Records from a data collection:
****************************************

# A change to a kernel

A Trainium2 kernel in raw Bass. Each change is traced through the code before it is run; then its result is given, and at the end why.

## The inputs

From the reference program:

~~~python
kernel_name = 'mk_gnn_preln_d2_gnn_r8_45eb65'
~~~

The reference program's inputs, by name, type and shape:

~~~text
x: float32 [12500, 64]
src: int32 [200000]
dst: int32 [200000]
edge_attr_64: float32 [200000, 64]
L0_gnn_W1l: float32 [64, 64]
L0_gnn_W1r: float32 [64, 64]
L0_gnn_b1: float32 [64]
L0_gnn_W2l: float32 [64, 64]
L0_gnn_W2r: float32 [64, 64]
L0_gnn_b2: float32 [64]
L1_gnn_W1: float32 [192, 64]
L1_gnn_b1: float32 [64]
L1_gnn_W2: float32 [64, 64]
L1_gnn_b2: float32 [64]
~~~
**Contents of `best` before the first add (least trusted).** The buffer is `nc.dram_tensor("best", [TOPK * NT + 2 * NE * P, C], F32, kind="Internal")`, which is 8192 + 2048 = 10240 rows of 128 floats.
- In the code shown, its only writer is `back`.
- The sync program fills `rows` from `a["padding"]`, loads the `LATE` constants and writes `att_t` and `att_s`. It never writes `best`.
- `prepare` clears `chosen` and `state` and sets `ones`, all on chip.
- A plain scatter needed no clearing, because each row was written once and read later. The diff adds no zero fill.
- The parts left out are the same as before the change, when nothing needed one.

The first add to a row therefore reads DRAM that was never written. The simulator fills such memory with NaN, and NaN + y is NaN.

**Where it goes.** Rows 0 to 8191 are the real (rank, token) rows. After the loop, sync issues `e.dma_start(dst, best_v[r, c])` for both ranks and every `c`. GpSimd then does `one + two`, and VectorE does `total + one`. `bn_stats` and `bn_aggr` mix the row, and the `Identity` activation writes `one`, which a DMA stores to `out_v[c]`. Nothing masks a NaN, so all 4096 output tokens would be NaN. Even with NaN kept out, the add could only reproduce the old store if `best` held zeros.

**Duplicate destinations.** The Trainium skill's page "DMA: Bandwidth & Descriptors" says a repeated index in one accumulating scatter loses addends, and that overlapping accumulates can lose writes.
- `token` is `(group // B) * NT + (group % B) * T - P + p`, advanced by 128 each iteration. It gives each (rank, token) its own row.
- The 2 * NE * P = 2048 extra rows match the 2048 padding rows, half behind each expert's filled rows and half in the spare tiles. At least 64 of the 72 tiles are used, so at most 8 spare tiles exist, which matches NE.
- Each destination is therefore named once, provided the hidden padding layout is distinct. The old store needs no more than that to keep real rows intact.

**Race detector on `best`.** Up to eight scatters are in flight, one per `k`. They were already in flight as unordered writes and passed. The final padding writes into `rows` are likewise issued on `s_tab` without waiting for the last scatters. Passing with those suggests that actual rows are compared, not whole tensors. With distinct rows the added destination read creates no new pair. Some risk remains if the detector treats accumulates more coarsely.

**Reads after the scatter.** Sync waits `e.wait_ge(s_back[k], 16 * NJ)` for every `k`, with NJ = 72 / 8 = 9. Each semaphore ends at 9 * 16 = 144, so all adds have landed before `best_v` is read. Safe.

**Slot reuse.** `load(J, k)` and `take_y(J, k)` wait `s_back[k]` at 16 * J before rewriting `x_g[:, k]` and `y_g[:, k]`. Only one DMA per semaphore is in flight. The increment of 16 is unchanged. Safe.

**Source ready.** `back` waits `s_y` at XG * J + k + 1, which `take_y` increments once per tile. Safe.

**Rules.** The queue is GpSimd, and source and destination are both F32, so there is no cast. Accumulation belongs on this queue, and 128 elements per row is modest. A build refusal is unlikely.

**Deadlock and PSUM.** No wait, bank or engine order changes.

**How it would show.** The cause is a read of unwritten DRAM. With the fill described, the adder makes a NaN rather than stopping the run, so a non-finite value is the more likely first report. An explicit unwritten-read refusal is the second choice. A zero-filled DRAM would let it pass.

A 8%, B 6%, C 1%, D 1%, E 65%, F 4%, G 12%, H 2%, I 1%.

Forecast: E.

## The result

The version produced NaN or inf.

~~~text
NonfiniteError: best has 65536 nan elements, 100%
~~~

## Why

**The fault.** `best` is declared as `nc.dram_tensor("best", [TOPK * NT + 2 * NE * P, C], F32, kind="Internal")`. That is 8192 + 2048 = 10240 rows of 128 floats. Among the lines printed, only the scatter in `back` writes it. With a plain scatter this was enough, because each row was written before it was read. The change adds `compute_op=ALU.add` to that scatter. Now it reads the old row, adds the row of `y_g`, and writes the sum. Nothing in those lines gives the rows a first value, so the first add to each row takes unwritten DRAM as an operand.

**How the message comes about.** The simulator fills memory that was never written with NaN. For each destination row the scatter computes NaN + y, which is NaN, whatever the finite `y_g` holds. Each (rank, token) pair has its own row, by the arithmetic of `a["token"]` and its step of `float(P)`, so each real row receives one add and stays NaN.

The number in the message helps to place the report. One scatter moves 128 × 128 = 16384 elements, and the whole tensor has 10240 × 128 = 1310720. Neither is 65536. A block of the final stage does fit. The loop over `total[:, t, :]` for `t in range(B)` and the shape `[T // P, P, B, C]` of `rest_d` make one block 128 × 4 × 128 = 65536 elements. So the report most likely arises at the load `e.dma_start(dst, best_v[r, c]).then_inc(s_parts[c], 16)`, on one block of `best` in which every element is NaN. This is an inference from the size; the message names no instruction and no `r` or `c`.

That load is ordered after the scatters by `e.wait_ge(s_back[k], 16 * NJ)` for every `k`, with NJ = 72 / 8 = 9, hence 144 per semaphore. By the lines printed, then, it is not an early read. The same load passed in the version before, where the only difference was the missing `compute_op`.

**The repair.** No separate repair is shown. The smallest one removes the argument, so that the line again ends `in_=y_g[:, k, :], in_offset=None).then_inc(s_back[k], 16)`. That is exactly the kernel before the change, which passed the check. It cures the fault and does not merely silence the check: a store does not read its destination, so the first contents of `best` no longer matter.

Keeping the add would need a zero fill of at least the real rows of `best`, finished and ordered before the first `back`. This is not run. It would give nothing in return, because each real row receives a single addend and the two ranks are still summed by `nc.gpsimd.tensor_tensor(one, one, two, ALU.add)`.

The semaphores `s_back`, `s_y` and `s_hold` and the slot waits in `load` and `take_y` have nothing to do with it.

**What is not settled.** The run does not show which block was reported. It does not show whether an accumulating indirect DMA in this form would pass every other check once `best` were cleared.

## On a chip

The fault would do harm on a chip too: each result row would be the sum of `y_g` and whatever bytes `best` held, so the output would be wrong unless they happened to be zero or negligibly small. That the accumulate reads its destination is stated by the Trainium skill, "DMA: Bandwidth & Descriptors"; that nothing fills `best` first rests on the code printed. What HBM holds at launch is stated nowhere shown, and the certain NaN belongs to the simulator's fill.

****************************************

- [TASK TO CARRY OUT]:
A verbatim transcription is needed of the lines above, starting at the line with "L1_gnn_W2: float32 [64, 64]" and ending at the line with "- The sync program", both included, and of nothing else.

- [WORKED SOLUTION]:
L1_gnn_W2: float32 [64, 64]
L1_gnn_b2: float32 [64]
~~~
**Contents of `best` before the first add (least trusted).** The buffer is `nc.dram_tensor("best", [TOPK * NT + 2 * NE * P, C], F32, kind="Internal")`, which is 8192 + 2048 = 10240 rows of 128 floats.
- In the code shown, its only writer is `back`.
- The sync program fills `rows` from `a["padding"]`, loads the `LATE` constants and writes `att_t` and `att_s`. It never writes `best`.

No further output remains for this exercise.